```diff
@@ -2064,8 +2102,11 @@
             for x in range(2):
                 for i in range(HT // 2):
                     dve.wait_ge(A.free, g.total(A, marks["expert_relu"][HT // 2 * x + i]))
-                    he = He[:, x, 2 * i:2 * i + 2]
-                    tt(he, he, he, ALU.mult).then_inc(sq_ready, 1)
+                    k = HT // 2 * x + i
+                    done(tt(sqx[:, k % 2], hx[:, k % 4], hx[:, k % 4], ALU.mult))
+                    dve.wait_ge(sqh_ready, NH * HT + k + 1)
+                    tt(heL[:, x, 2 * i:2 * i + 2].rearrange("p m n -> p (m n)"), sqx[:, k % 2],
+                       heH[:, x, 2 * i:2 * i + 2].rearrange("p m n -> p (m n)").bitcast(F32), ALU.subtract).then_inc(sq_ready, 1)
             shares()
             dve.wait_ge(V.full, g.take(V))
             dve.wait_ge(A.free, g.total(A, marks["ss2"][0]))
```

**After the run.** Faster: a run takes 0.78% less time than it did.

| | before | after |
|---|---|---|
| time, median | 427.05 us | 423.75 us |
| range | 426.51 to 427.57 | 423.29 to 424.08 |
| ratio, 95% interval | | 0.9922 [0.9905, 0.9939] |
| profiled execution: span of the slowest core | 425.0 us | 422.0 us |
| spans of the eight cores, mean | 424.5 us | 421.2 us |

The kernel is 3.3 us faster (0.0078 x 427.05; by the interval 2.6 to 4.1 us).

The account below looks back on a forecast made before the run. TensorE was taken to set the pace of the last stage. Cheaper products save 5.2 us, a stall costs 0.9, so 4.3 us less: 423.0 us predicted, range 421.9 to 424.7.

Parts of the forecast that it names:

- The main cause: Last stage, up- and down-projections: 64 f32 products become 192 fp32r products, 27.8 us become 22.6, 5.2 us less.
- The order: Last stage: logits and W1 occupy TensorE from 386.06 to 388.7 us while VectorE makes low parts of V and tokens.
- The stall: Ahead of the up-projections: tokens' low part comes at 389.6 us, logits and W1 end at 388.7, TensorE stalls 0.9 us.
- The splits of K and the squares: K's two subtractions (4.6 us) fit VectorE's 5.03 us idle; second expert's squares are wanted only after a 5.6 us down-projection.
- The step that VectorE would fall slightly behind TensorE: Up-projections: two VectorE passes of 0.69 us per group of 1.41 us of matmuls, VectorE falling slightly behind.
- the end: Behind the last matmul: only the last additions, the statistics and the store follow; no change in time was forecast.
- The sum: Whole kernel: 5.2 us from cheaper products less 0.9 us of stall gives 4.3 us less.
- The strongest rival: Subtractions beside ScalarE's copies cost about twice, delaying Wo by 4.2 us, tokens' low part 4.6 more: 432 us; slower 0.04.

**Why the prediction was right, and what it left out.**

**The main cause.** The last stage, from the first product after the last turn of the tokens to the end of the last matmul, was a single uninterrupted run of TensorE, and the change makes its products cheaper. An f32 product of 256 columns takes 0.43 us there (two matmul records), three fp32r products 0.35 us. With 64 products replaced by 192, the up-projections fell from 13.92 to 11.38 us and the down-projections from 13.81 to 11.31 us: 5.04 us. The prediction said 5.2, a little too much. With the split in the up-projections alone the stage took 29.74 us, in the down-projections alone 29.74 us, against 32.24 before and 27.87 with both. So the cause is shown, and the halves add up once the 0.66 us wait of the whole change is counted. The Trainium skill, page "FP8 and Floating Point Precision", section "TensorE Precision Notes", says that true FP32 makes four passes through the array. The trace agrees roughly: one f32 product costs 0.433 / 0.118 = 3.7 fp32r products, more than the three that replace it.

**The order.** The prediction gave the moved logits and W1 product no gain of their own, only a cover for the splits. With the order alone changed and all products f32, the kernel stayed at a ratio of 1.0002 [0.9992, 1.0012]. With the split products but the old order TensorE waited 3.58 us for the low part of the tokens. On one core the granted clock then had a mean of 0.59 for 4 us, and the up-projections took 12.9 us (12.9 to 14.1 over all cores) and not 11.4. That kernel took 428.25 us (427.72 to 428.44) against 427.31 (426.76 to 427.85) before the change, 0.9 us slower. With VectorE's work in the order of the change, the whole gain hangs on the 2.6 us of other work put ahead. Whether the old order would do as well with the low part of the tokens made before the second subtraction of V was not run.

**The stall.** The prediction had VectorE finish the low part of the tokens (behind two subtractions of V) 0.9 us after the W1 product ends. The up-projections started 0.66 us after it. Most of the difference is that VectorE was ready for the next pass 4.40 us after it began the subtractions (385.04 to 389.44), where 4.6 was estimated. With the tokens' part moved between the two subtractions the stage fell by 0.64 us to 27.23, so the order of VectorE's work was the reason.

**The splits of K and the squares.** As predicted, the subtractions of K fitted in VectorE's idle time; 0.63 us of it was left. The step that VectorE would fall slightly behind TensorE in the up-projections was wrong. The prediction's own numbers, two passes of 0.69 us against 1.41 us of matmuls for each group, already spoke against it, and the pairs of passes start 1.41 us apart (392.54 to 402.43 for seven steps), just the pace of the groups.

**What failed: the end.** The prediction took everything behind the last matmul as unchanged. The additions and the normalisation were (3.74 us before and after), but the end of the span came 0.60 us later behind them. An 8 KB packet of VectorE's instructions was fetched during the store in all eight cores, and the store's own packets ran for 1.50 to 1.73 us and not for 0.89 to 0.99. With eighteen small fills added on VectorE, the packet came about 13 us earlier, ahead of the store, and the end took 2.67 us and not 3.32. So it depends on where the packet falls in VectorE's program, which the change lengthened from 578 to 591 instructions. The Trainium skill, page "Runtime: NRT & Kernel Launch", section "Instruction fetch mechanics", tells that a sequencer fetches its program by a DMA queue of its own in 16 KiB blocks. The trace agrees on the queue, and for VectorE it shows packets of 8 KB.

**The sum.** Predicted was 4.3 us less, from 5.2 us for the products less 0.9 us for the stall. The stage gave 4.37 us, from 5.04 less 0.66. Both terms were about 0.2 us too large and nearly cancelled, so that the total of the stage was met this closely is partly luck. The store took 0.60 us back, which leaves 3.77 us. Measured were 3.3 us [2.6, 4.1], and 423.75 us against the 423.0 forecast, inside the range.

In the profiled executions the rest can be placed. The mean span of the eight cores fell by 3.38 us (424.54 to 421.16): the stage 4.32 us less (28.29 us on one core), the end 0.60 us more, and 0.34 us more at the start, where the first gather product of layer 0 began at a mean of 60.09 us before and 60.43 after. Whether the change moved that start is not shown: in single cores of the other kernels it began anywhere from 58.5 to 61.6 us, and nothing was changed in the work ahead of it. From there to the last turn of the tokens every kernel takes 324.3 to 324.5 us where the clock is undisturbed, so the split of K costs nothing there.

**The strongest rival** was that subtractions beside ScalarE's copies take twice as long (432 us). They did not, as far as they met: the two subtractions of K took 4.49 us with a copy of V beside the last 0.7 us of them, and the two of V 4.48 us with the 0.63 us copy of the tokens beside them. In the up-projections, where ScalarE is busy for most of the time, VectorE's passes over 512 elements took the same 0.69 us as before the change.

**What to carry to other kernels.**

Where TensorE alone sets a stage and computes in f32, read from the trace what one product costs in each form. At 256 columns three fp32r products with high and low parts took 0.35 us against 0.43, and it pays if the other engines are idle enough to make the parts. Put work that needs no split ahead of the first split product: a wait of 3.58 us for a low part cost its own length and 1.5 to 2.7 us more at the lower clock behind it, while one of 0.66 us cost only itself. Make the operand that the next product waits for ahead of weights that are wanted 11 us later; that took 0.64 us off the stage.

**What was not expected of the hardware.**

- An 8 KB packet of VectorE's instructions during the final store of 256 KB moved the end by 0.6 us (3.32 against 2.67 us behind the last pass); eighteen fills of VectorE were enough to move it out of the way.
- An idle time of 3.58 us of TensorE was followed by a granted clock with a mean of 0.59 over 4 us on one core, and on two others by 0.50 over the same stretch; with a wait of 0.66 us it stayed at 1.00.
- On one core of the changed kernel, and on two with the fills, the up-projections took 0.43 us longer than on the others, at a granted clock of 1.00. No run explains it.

****************************************

◆ Work to complete ◆
Set down exactly the lines of the data above, beginning with the line that has "before the change." and ending with the line that has "- An 8 KB packet", and no others.

◆ Answer section ◆
**The strongest rival** was that subtractions beside ScalarE's copies take twice as long (432 us). They did not, as far as they met: the two subtractions of K took 4.49 us with a copy of V beside the last 0.7 us of them, and the two of V 4.48 us with the 0.63 us copy of the tokens beside them. In the up-projections, where ScalarE is busy for most of the time, VectorE's passes over 512 elements took the same 0.69 us as before the change.

**What to carry to other kernels.**

Where TensorE alone sets a stage and computes in f32, read from the trace what one product costs in each form. At 256 columns three fp32r products with high and low parts took 0.35 us against 0.43, and it pays if the other engines are idle enough to make the parts. Put work that needs no split ahead of the first split product: a wait of 3.58 us for a low part cost its own length and 1.5 to 2.7 us more at the lower clock behind it, while one of 0.66 us cost only itself. Make the operand that the next product waits for ahead of weights that are wanted 11 us later; that took 0.64 us off the stage.

**What was not expected of the hardware.**

- An 8 KB packet of VectorE's instructions during the final store of 256 KB moved the end by 0.6 us (3.32 against 2.67 us behind the last pass); eighteen fills of VectorE were enough to move it out of the way.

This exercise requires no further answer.